De nouvelles recherches sur les expressions faciales équines un « change de jeu pour quiconque travaille avec des chevaux ''
Une nouvelle étude a mis en lumière ce que les équins essaient de communiquer avec leurs expressions faciales, et est un rappel de «considérer le cheval entier, pas seulement des comportements isolés, lors de l'évaluation du bien-être».
Des chercheurs de l'Université de Portsmouth ont analysé 805 affichages faciaux équins montrés avec 22 comportements, observés lors des interactions de chevaux à chevaux. Un éthogramme a été créé pour cartographier la façon dont les chevaux utilisent leurs visages pour communiquer des émotions telles que le jeu, l'agression, la curiosité et l'attention.
L'étude a révélé que les chevaux utilisent une variété d'indices faciaux en fonction de la situation – par exemple, et «contrairement aux hypothèses courantes, les chevaux présentent souvent des expressions faciales neutres lors d'interactions amicales» au lieu d'oreilles piquées – et «les interactions ludiques impliquaient une gamme dynamique de mouvements faciaux, y compris des lèvres inférieures déprimées, des bouches larges et des oreilles plates». Les oreilles en arrière, les narines dilatées et les têtes abaissées «ont servi de signaux clairs d'intention agressive», et lorsque les chevaux sont alertes ou étudient les stimuli, leurs oreilles sont «généralement en avant et en adduit». Les indications supplémentaires incluent une augmentation des positions de clignotement et ajustées.
Les chercheurs ont également identifié un mouvement facial préalablement sans papiers impliquant le muscle du platysma dans le cou.
«Cette action, qui fait que le côté du visage se resserre et rend les structures sous-jacentes plus importantes en conséquence, n'a été observée que chez l'homme et les gibbons, chez les espèces avec des systèmes de codage d'action faciale existants.
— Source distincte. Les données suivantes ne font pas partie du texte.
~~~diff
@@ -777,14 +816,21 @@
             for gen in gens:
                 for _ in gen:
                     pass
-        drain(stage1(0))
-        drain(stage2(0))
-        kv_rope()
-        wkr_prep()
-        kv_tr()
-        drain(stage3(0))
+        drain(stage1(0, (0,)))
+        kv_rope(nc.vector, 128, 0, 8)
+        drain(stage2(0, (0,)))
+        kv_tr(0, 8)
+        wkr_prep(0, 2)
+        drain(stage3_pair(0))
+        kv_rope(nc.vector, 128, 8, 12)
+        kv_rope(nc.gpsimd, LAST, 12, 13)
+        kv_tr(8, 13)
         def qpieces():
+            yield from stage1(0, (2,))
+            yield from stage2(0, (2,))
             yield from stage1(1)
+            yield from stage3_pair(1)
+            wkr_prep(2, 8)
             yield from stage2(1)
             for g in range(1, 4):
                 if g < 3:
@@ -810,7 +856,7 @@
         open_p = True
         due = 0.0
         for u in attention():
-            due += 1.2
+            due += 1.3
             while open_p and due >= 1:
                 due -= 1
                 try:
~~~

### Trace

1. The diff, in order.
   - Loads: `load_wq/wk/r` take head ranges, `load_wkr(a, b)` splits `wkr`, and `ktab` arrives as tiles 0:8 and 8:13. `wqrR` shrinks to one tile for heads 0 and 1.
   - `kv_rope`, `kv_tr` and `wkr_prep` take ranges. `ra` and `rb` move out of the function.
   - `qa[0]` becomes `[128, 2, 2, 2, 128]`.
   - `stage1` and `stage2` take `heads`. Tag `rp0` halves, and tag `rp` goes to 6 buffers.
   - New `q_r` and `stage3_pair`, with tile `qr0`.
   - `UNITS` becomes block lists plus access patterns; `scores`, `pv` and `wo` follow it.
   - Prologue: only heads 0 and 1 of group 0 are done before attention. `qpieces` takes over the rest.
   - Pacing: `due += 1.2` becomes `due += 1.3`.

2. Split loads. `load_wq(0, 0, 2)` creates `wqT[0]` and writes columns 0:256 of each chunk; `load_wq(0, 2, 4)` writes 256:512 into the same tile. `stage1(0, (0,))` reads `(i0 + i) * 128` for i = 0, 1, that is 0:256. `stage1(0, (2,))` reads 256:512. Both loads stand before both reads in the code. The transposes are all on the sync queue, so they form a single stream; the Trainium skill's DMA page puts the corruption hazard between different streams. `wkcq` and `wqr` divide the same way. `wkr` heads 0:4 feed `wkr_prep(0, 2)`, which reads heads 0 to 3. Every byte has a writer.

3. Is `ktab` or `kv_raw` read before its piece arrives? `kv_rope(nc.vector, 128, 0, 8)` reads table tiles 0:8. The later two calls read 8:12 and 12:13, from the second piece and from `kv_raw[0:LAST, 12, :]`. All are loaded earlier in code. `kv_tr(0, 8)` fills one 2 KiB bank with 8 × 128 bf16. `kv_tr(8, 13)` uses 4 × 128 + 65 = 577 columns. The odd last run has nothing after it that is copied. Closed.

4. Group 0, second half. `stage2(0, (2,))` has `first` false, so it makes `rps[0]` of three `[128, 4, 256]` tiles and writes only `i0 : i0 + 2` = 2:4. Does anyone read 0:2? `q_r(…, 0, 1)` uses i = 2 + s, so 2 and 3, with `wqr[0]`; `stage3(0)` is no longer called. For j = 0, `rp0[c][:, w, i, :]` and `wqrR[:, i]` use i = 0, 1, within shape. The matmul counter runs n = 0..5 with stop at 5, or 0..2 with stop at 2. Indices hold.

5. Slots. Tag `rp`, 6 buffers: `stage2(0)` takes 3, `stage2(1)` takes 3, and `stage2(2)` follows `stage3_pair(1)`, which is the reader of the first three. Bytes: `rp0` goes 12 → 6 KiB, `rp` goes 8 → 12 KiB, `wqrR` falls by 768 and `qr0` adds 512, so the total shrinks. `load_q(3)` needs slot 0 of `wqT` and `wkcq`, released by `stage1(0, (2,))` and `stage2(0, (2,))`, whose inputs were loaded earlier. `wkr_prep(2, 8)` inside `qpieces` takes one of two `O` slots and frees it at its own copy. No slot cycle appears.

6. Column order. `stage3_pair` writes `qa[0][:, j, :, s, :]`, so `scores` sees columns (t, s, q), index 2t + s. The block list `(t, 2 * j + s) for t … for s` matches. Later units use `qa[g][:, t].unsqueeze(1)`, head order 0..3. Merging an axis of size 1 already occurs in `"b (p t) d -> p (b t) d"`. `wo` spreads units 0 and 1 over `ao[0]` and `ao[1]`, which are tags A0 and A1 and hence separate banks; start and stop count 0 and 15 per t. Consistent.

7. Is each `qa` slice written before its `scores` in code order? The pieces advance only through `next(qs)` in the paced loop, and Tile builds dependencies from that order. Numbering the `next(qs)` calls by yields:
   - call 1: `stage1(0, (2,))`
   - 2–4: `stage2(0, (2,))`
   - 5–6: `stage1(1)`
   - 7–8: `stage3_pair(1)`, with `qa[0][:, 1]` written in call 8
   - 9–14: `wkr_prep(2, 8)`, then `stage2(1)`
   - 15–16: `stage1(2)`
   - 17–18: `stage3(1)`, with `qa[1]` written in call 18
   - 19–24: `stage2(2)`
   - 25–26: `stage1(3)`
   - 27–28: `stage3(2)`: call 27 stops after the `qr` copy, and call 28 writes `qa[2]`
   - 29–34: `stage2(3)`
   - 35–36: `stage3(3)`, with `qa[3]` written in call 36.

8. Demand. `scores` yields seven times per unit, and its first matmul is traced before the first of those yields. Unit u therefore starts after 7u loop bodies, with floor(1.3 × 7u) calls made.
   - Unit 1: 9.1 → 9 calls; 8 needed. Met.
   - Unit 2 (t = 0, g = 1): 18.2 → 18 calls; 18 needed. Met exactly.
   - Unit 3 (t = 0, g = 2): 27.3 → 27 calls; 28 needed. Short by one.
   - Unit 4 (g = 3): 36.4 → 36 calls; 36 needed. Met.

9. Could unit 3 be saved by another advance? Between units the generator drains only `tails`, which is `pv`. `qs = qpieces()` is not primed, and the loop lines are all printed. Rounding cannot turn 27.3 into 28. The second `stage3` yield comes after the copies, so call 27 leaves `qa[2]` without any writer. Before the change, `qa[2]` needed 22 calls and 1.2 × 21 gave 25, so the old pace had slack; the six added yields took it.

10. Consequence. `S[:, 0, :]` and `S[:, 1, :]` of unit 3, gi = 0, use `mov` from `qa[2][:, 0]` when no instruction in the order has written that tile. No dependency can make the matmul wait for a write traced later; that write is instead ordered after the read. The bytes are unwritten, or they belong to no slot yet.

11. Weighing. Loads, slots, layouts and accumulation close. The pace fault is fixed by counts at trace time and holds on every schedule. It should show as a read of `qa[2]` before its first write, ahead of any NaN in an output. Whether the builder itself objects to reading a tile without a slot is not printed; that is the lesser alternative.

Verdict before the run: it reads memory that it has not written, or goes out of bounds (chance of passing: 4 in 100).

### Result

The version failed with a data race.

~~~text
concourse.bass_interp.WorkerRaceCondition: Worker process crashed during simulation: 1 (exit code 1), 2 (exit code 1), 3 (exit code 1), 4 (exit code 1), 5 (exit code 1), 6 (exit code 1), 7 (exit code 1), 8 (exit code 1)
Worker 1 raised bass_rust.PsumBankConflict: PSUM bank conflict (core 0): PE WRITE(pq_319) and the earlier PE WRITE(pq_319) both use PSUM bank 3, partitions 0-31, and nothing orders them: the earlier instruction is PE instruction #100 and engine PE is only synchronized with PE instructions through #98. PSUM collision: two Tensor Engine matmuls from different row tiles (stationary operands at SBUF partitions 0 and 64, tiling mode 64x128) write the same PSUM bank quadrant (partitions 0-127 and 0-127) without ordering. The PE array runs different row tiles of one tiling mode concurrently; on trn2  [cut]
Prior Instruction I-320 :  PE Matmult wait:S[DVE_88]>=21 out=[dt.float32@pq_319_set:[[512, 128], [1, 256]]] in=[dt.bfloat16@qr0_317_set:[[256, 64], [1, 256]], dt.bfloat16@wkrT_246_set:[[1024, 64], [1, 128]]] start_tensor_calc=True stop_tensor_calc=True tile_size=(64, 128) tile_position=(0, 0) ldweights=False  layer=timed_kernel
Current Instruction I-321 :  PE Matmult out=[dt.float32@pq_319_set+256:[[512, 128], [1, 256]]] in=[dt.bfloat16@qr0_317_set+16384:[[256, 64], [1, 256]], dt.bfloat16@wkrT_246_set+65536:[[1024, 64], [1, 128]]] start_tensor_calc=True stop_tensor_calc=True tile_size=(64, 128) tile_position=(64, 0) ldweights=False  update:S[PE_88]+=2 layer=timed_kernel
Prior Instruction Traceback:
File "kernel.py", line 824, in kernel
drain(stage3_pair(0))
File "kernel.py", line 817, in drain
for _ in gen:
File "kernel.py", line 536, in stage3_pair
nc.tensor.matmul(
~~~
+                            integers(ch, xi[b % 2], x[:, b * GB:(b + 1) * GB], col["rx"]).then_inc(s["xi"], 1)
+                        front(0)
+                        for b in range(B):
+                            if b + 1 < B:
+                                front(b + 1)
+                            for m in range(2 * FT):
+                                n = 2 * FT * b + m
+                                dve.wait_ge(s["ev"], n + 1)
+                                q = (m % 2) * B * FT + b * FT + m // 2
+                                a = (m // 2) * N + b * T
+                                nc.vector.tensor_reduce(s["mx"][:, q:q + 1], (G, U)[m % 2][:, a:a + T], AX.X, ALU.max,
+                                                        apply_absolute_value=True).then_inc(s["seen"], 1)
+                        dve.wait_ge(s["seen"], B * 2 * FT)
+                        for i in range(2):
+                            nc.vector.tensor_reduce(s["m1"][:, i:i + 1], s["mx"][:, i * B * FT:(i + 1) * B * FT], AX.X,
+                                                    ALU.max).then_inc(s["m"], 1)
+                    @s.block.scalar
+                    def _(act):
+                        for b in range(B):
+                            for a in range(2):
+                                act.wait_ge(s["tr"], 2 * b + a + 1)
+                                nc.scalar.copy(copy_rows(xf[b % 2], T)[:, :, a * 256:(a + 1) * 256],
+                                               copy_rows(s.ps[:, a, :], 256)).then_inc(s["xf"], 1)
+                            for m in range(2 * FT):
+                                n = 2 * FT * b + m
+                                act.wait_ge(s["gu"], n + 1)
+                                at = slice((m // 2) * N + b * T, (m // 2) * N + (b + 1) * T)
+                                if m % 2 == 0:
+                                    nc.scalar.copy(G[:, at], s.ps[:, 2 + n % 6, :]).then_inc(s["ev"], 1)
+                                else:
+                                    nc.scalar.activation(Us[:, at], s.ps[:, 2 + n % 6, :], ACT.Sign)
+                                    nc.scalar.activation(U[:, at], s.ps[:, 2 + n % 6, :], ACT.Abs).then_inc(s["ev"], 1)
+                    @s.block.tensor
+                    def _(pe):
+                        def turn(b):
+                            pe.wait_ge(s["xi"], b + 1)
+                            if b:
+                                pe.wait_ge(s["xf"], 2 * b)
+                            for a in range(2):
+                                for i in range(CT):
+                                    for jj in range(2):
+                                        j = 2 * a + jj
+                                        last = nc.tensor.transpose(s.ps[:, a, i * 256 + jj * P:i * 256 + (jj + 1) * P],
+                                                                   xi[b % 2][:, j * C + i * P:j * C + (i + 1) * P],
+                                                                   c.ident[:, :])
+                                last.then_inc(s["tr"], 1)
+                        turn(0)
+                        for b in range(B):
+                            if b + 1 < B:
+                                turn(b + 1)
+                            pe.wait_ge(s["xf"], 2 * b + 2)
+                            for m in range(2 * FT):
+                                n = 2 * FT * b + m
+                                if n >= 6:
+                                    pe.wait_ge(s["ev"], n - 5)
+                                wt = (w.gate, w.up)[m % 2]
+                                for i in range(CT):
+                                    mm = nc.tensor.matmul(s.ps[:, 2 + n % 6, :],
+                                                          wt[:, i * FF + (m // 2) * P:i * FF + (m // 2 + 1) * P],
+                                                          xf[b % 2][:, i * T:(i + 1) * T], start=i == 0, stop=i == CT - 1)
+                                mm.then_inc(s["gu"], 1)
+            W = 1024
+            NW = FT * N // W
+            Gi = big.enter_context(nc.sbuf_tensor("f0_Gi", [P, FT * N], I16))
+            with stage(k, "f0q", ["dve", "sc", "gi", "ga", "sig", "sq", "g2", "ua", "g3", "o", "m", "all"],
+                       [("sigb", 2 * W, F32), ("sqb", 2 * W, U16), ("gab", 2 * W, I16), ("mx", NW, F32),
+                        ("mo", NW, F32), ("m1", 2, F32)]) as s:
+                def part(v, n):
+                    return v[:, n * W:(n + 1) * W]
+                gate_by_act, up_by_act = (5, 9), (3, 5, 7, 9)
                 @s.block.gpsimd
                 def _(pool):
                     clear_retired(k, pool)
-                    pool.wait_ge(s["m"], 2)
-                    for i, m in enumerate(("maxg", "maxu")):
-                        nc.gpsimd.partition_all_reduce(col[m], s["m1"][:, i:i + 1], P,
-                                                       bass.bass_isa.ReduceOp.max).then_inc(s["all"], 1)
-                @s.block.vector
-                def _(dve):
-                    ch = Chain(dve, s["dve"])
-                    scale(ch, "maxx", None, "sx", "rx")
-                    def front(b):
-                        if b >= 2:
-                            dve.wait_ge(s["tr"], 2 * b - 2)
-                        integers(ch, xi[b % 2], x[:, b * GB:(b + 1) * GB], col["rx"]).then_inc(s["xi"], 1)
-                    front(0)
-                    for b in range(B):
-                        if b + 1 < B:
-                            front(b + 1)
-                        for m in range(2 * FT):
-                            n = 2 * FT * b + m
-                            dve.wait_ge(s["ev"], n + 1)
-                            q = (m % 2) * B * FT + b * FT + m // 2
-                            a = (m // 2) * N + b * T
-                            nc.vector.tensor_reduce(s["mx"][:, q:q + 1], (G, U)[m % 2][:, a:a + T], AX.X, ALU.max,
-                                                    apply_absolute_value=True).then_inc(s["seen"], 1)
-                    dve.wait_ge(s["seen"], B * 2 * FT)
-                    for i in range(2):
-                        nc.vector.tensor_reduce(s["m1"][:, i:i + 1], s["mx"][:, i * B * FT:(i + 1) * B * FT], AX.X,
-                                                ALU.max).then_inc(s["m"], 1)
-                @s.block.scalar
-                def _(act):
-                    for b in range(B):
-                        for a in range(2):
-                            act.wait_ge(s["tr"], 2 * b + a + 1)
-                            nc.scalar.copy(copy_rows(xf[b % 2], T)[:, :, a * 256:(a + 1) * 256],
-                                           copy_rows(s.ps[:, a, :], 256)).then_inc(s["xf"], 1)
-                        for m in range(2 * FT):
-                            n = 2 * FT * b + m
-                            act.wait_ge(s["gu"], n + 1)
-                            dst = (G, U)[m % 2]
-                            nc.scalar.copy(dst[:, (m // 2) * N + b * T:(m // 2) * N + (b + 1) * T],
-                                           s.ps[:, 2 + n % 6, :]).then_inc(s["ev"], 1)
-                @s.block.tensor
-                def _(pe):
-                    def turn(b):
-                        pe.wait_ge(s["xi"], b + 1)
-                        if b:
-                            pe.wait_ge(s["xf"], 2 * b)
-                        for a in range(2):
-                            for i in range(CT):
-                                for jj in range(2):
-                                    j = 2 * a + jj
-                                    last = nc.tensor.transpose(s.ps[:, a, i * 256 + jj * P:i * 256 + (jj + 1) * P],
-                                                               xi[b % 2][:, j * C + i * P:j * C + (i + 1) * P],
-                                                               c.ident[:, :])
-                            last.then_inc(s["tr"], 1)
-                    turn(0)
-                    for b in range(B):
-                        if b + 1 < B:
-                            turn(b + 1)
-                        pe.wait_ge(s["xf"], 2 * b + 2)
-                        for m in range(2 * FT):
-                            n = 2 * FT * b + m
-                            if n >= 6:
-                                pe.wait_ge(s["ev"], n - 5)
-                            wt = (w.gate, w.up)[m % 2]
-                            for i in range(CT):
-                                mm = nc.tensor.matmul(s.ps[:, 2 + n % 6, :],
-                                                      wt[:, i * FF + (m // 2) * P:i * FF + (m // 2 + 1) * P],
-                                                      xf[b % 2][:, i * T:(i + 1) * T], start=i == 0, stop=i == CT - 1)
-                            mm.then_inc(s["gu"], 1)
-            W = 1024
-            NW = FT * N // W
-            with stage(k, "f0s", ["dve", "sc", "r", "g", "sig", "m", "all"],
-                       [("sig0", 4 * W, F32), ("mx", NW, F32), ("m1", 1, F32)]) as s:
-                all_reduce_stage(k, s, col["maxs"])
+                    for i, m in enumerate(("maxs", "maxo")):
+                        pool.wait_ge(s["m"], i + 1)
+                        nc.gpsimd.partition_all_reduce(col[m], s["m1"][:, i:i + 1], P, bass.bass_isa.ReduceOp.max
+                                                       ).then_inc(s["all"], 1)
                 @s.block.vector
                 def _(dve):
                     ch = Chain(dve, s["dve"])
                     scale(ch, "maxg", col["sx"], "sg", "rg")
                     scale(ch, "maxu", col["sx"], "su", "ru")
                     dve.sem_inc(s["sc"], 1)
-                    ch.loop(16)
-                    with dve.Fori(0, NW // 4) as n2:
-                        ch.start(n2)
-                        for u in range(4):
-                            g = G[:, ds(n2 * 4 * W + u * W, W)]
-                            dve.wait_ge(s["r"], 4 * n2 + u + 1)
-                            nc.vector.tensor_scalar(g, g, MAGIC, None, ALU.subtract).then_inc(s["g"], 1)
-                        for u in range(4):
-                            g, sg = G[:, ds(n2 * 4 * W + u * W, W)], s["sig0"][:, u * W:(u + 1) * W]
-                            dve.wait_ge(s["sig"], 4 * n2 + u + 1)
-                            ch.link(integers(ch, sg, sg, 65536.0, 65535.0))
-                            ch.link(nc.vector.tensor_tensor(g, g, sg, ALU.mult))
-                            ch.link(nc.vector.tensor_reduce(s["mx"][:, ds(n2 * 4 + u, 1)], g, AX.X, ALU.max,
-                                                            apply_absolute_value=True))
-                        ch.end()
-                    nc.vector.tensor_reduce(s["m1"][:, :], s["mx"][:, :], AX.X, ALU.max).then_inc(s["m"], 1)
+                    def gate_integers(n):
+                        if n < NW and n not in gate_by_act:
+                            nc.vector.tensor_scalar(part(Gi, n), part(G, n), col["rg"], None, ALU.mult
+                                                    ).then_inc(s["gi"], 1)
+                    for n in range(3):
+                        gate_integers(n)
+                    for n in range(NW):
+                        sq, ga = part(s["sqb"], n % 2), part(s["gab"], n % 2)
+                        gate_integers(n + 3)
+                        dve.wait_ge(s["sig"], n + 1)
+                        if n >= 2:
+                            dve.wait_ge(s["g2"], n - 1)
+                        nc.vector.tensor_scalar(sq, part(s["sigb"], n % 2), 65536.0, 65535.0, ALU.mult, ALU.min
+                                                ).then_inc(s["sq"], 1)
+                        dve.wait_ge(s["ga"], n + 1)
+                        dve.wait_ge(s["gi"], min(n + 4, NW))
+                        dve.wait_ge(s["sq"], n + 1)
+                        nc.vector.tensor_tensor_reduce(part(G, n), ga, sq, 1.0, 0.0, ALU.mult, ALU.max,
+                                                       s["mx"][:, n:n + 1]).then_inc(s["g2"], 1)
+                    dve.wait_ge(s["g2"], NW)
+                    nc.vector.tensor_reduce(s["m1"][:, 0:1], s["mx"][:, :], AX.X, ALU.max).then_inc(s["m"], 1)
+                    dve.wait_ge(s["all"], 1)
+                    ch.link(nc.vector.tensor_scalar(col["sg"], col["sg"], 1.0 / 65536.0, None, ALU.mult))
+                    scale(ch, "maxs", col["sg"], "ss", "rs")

La chercheuse principale Kate Lewis a dit qu'elle était surprise par «la complexité et la richesse du répertoire facial des chevaux».
« Être en mesure d'identifier ces nuances dans l'état émotionnel des chevaux ou l'expérience subjective ne peut que nous faire de meilleurs chevaux, que ce soit des propriétaires, des entraîneurs, des mariés ou des vétérinaires », a déclaré le Dr Lewis, qui a ajouté que d'autres travaux envisagent des interactions de chevaux-humaines.
«Il y a un tel mouvement croissant pour s'éloigner de simplement vouloir éviter la douleur et la souffrance pour vouloir une vie positive pour tous les animaux. Et je pense que cela se penche vraiment à cela; nous pouvons identifier quand notre cheval s'amuse ou quand ils sont généralement heureux. C'est vraiment important, parce que nous voulons optimiser le temps qu'ils passent à avoir ces expériences.»
Leanne Proops, professeur de l'Association de l'Université de Portsmouth en comportement animal et bien-être et co-auteur, a déclaré que l'étude « ouvre de nouvelles possibilités pour comprendre les émotions équines et améliorer le bien-être ».
« C'est la première fois que nous sommes en mesure de documenter systématiquement comment les chevaux combinent les mouvements faciaux en expressions significatives », a-t-elle déclaré.
«Ce travail change la donne pour tous ceux qui travaillent avec des chevaux. Il nous donne un nouvel objectif à travers lequel voir et interpréter leur comportement, ce qui entraîne finalement de meilleurs soins et des relations humaines-animaux plus fortes.»
Alana Chapman, responsable de la recherche et de l'éducation sur le bien-être des chevaux, a déclaré que les résultats de cette étude aideront à «interpréter plus précisément les états émotionnels des chevaux, ce qui ne peut être qu'une bonne chose».
«Nous nous félicitons de toute recherche qui nous aide à mieux comprendre le comportement équin et peut nous aider à fournir une bonne vie aux chevaux. L'investissement dans ces types d'études est essentiel pour comprendre pleinement comment les chevaux pensent et ressentent», a-t-elle déclaré.
«Le bien-être des chevaux du monde croit en une approche entière des chevaux lorsqu'il s'agit de mesurer le bien-être et que les résultats de la recherche s'alignent à ce sujet: démontrer que les expressions faciales peuvent varier en fonction de la situation met en évidence l'importance de considérer l'ensemble du cheval, pas seulement des comportements isolés, lors de l'évaluation du bien-être.»
«Nous sommes impatients de voir comment les résultats de cette étude se traduisent par des conseils pratiques pour les personnes impliquées dans les soins des chevaux, et espérons que ce travail sera largement utilisé pour soutenir des approches plus empathiques, réactives et fondées sur des preuves pour les soins, la formation et la gestion et la gestion.»